C'est devenu machinal. Quand un élu commence à parler de laïcité, je passe immédiatement le blabla initial pour pister ce fameux "mais" qui va introduire le second morceau. Celui qui s'en prend résolument aux musulmans et à certaines de leurs "pratiques". "La laïcité, mon cher, c'est le respect de la liberté de conscience et nous respectons les croyances de tous nos concitoyens maiiiiiiis..." Ce "mais" qui enfume. C'est la fameuse parodie des constitutions plantureuses des pays dictatoriaux; elles ne parlent que des libertés jusqu'à s'en dessécher et à la fin, un article finit par révéler la blague; un ultime pied de nez qui pince les rêvasseurs. Comme la Déclaration islamique des droits de l'Homme. Liberté, liberté, liberté et paf, les deux derniers articles : "Article 24 : Tous les droits et libertés énoncés dans la présente Déclaration sont soumis aux dispositions de la Charia. Article 25 : La Charia est l'unique référence pour l'explication ou l'interprétation de l'un quelconque des articles contenus dans la présente Déclaration"...
On le sait, nos députés ont voté cette fameuse résolution (version adoptée, ici) sur "l’attachement au respect des principes de laïcité, fondement du pacte républicain, et de liberté religieuse" (je note, au passage, que mon député M. Jean-Pierre Door en est un des inspirateurs). Un peu de majesté ne fait pas de mal : "le principe de laïcité est un fondement de notre République" (alors que c'est une simple règle juridique de fonctionnement de l'Etat), "le principe de laïcité est (...) un principe de fraternité, fondement de notre vivre ensemble au-delà des différences de convictions" (du classique), "le principe de laïcité est le meilleur moyen de concilier liberté religieuse et vivre ensemble" (depuis quand au fait ?), et même "un projet d’avenir pour consolider la communauté nationale" s'il-vous-plaît.
Les députés semblaient comprendre, pourtant : "la méconnaissance de l’autre, de sa confession ou de sa philosophie, de ses espérances ou de ses doutes, entretient les peurs et le repli sur soi, au détriment de la solidarité nationale". "Au détriment de la solidarité nationale" en plus; je ne sais pas ce que ça veut dire dans le contexte de la phrase mais c'est si émouvant... Donc on avait l'air de comprendre que la méconnaissance du musulman, de sa confession ou de sa philosophie, de ses espérances ou de ses doutes, entretient les peurs et le repli sur soi. Naïveté, évidemment. Le reste du texte est édifiant : c'est le musulman qui affole l'autre, le non-musulman, le vrai français...

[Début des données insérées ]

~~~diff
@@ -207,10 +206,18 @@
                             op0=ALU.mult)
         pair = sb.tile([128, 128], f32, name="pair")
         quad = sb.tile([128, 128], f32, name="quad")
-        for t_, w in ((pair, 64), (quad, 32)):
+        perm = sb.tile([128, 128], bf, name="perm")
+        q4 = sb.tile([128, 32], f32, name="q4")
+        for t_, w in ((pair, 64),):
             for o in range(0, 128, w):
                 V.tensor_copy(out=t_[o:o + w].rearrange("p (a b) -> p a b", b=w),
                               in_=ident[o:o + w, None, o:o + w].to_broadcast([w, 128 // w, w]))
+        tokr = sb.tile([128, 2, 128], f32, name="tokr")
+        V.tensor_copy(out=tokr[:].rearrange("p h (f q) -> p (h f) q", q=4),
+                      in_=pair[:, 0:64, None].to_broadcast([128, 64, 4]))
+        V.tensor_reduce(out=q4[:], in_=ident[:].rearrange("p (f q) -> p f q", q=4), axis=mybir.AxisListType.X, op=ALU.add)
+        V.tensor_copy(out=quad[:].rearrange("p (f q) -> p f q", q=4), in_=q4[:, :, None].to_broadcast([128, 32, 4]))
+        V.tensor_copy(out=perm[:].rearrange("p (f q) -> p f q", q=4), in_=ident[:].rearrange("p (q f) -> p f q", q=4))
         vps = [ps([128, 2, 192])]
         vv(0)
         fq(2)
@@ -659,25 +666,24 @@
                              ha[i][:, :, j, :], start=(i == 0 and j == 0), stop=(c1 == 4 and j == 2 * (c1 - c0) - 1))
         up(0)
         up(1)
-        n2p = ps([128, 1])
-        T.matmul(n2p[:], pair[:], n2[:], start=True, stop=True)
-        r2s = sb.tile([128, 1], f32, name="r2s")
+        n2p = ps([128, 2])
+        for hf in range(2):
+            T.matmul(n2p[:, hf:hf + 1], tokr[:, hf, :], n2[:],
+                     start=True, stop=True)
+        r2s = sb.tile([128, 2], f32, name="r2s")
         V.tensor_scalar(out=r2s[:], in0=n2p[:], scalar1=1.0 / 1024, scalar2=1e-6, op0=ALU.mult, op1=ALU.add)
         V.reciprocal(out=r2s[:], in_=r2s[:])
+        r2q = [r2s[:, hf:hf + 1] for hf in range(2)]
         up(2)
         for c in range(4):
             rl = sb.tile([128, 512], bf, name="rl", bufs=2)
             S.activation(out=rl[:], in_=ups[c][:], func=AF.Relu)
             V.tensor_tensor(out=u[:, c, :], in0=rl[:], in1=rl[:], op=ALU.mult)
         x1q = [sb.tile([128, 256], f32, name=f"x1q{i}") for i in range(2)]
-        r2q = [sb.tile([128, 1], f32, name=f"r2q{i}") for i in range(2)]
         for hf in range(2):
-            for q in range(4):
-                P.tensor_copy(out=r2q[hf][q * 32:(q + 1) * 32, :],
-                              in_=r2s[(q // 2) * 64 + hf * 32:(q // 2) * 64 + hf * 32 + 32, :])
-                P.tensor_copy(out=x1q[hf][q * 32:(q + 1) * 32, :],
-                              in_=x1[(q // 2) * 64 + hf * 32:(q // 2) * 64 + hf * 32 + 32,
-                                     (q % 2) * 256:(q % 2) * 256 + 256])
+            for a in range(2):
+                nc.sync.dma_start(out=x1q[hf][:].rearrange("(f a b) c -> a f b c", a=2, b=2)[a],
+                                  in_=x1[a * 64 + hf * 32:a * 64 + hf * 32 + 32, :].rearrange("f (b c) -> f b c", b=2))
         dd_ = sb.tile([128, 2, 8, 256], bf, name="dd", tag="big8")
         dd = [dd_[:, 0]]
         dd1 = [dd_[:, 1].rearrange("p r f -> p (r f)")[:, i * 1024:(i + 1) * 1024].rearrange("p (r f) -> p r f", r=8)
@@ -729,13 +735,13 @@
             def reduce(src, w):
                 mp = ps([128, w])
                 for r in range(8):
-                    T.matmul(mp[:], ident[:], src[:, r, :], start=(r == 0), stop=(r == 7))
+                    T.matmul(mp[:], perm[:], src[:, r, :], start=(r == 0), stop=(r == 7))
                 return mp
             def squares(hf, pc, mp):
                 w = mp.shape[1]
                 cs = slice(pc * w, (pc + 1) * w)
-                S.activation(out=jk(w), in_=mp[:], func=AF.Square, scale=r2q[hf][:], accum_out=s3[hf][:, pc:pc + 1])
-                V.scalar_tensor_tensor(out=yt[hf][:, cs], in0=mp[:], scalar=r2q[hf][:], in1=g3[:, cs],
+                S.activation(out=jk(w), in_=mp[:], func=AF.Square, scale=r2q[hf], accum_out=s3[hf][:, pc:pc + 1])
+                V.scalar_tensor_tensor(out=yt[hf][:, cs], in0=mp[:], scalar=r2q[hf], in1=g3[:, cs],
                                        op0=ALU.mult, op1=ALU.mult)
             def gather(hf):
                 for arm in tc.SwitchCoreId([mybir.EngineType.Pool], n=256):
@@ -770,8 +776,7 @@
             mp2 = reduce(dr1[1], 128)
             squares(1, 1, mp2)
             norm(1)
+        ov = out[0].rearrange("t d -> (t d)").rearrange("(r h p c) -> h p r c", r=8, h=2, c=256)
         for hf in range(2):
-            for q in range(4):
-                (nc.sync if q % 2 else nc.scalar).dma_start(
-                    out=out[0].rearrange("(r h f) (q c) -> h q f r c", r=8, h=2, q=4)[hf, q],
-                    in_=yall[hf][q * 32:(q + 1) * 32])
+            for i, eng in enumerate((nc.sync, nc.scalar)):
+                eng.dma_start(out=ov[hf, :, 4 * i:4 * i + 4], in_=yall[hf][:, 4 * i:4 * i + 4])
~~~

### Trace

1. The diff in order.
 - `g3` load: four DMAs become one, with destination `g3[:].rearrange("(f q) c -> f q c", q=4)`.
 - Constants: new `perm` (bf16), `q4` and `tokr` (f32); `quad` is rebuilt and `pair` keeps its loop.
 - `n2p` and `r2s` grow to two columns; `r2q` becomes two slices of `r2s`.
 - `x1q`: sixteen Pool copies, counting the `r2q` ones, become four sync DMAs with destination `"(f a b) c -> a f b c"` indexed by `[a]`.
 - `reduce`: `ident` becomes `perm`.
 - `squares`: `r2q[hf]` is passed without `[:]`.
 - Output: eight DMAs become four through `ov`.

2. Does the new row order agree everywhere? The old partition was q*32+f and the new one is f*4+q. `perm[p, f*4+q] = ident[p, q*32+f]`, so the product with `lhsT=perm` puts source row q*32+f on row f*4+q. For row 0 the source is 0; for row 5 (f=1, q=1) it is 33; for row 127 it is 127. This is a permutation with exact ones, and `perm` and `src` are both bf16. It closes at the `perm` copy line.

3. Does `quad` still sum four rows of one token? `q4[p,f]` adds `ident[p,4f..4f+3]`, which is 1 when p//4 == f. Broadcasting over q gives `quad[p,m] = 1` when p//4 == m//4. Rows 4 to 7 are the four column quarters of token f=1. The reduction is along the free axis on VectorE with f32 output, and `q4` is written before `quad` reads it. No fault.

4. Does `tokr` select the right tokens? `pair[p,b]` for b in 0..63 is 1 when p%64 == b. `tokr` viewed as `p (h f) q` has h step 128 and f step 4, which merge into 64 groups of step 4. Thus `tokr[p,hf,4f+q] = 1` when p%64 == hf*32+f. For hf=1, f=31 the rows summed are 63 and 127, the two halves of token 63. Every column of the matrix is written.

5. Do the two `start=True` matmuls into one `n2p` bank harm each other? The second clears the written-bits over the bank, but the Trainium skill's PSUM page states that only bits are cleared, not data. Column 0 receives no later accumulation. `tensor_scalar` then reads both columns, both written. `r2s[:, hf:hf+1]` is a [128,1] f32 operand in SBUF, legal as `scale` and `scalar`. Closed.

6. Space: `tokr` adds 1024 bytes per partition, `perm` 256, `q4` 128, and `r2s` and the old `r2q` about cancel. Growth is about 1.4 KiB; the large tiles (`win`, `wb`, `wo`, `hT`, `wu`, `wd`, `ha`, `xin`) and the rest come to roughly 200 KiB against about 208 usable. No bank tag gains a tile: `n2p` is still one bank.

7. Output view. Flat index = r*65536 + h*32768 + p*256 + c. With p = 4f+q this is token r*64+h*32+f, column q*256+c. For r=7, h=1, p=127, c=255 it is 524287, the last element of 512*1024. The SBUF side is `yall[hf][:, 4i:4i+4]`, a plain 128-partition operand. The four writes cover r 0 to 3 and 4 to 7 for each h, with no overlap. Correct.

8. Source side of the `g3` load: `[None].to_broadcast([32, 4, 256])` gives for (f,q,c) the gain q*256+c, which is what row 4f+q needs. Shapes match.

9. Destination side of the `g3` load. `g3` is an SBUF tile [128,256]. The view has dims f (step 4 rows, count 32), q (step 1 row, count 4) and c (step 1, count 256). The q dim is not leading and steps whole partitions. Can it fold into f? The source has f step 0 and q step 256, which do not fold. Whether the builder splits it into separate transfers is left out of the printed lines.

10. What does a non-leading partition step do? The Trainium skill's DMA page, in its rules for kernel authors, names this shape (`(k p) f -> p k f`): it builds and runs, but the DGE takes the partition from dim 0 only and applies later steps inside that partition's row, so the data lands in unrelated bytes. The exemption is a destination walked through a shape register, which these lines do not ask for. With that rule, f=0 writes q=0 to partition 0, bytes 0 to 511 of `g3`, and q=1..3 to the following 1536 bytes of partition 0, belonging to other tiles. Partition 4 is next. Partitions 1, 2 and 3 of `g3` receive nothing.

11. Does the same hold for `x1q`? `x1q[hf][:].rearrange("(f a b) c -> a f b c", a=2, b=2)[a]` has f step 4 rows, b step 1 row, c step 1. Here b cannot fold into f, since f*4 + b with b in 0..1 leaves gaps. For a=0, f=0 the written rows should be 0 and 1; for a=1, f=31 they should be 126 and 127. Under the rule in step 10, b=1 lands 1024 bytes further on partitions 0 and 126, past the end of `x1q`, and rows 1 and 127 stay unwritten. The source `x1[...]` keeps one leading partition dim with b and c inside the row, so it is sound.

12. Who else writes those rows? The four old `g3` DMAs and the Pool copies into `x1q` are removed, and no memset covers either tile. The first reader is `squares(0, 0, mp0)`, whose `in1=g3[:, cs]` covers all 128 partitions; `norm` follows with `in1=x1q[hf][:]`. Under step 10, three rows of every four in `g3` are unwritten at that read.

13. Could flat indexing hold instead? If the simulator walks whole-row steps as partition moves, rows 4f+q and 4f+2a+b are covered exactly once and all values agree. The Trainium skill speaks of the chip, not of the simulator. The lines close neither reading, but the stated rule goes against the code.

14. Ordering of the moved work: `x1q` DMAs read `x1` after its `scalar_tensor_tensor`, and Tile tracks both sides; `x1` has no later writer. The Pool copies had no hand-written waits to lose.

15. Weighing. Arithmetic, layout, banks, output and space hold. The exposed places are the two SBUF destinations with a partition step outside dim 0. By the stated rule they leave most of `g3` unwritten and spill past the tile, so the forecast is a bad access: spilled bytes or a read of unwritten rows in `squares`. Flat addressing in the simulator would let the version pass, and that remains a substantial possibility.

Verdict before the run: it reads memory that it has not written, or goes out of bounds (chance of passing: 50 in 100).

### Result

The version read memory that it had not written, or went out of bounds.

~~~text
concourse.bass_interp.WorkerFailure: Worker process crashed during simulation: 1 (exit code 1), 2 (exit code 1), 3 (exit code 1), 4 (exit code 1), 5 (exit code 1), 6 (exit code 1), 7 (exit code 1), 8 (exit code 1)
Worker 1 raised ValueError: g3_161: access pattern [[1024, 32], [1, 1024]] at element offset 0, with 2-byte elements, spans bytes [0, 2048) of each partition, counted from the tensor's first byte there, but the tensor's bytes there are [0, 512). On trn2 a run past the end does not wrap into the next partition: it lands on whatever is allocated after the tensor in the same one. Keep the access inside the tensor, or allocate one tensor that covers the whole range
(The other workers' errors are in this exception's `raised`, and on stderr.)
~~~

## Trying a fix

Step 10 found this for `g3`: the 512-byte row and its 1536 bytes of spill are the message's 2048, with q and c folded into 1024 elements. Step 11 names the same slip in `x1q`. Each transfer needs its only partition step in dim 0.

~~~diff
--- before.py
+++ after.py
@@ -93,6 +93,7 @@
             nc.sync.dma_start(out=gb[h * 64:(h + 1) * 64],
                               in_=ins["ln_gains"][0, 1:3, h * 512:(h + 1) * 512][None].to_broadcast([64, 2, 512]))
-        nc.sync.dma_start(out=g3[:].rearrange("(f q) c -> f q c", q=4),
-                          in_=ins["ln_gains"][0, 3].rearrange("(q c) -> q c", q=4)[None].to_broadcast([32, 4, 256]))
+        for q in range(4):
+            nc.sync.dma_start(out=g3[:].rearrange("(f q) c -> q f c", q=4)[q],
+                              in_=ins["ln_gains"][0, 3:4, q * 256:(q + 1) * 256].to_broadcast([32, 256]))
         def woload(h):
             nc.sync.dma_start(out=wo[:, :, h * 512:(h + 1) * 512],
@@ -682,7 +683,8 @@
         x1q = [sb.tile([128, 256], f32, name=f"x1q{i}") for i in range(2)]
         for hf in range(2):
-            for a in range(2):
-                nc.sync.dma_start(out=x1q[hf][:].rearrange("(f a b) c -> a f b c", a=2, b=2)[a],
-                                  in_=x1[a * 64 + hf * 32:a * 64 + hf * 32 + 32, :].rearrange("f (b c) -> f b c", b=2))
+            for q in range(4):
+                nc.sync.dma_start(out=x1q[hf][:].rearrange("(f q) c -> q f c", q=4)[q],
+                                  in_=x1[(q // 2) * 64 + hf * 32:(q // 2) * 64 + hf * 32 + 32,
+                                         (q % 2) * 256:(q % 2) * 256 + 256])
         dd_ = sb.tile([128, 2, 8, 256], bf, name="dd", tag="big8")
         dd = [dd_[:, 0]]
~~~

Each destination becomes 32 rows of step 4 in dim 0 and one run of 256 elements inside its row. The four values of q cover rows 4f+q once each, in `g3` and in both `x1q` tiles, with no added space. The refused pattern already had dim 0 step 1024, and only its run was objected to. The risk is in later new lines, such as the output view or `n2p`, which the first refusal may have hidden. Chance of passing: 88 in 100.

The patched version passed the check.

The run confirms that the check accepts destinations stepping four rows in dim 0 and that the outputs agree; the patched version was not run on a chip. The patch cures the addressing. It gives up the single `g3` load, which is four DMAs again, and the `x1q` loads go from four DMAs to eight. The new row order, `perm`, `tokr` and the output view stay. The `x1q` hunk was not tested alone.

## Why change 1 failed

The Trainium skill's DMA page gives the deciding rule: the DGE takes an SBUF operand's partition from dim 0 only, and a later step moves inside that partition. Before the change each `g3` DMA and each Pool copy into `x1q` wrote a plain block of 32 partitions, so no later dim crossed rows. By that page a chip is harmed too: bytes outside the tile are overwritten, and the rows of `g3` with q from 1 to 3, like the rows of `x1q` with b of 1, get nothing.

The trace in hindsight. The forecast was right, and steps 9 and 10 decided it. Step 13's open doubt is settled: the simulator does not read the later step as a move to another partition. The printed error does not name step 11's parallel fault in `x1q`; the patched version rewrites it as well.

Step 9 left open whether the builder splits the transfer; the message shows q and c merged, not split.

Tiens ! Voilà le "mais" en filigrane : "Tout en défendant sans ambiguïté la liberté religieuse, nous ne pouvons pas rester indifférents face au développement de dérives qui, sous couvert de liberté de manifester ses croyances et de relativisme culturel, constituent une négation de notre vivre ensemble, une mise en cause de ce qui fait la spécificité du modèle républicain français et fragilisent l’ensemble de la communauté nationale". Traduction : la femme niqabée nargue, menace et altère le mode de vie français. Et non la laïcité. D'ailleurs, Madame Hostalier, qui s'était évanouie lorsqu'une femme voilée avait joué la citoyenne excessive en prenant place dans le balcon de l'assemblée, l'avoue lors de la discussion : "aujourd’hui, la mondialisation, l’ouverture vers d’autres cultures, grâce notamment aux nouveaux moyens de communication modernes, l’arrivée sur notre sol de populations immigrées ayant d’autres modes de vie, nous confrontent à des comportements qui ne sont pas toujours compatibles avec les valeurs issues de notre histoire. C'est pourquoi, il est apparu nécessaire de recadrer, parmi les valeurs de la République, celle de la laïcité"...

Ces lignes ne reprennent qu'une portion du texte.